Researchers from The University of Queensland have made a dust from baker’s yeast that can detect COVID-19 and could safeguard communities against future pandemics.
The powdery ‘nanoprobes’ developed at UQ’s Australian Institute for Bioengineering and Nanotechnology (AIBN) are synthetic fragments of the yeast cell wall which can be deployed in environments such as airports, hospitals, stadiums and sewers to detect COVID-19 biomarkers.
Lead researcher and director of the AIBN’s Centre for Personalised Nanomedicine Professor Matt Trau said the yeast nanoprobes can be integrated into current COVID-19 testing platforms as well as acting as stand-alone sensors because of the remarkable stability the yeast cell walls have, enabling them to survive even in harsh, high temperature, dry and acidic or caustic conditions.
“Yeast has long been a cheap, safe and abundant ingredient in bread and beer, and thanks to its unique chemical properties, it can now be used as a universal diagnostic technology that rivals PCR testing for speed and sensitivity, whilst being cheap and easy to manufacture and stable in environments no other traditional diagnostic could withstand - such as the surface of high flow airfilters” Professor Trau said.
“We often refer to yeasts as biofactories because they are the oldest industrial microorganisms to make essential products for us”.
“In this case, we are using the same historically inexpensive and highly scalable food production systems to create a sensor powder that can be deployed in the environment to detect a range of viral threats.”
All conventional fluorescent, electrochemical, paper or dye-based analysis techniques can be used to examine the nanoprobes to see if they’ve been exposed to a virus. The team is already investigating a device-independent self-reporting yeast sensor that can be read remotely with no specialist equipment (e.g., though drone or satellite surveillance).
A head start on new and emerging threats
AIBN research fellow Dr Selvakumar Edwardraja said the yeast sensor technology can also be genetically programmed to detect any specific or future viral strain, such as the COVID-19 variants Delta and Omicron, and give health systems a head start on new and emerging viral threats that could be jumping from animals to people.
“The constant mutation of COVID-19 means it is no longer enough to test whether someone has been infected,” Dr Edwardraja said.
“We must now be able to quickly identify which variant a patient has, where it has come from, and what needs to be done to treat it.

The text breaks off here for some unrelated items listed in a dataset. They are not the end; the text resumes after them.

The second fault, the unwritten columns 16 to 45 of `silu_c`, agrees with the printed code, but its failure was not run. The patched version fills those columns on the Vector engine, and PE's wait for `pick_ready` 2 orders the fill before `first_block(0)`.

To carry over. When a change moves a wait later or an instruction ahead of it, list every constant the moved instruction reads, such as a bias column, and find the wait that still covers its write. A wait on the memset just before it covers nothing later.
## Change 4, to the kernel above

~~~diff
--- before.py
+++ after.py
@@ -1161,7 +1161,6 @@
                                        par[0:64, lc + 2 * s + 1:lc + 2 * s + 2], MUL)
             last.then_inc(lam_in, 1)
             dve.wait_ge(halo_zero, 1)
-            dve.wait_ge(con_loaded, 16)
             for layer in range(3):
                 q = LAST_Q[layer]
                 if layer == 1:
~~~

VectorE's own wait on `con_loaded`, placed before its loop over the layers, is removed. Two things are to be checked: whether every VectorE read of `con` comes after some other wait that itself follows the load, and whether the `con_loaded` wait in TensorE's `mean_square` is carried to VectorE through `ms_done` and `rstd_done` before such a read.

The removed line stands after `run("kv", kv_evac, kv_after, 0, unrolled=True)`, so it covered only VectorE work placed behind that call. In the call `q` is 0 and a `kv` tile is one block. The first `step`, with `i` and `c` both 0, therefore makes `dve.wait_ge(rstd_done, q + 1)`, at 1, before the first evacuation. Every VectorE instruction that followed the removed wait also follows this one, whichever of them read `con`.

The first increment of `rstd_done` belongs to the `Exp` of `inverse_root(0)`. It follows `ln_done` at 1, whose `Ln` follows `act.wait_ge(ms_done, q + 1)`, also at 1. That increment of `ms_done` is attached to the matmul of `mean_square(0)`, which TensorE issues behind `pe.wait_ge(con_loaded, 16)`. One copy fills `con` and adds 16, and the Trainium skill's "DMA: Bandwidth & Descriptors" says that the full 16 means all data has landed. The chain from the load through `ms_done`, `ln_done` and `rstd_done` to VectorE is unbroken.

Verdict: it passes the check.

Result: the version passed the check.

We would also like to know, from which animal it came.”
Research co-author Dr Chris Howard said the cost-effective and easily scalable nature of the yeast nanoprobes means the technology could be a globally accessible tool for pandemic defence systems.
“If we want to block new and more severe variants from taking hold, we need diagnostic tools that are quick to make and distribute and can be tweaked for a wide range of on-site testing processes,” Dr Howard said.
“With yeast being so cheap, this technology could be important for low resource regions of the globe that cannot afford current expensive diagnostic tests or manufacturing facilities.”
The nanoprobe technology is described in full in Nature Nanotechnology.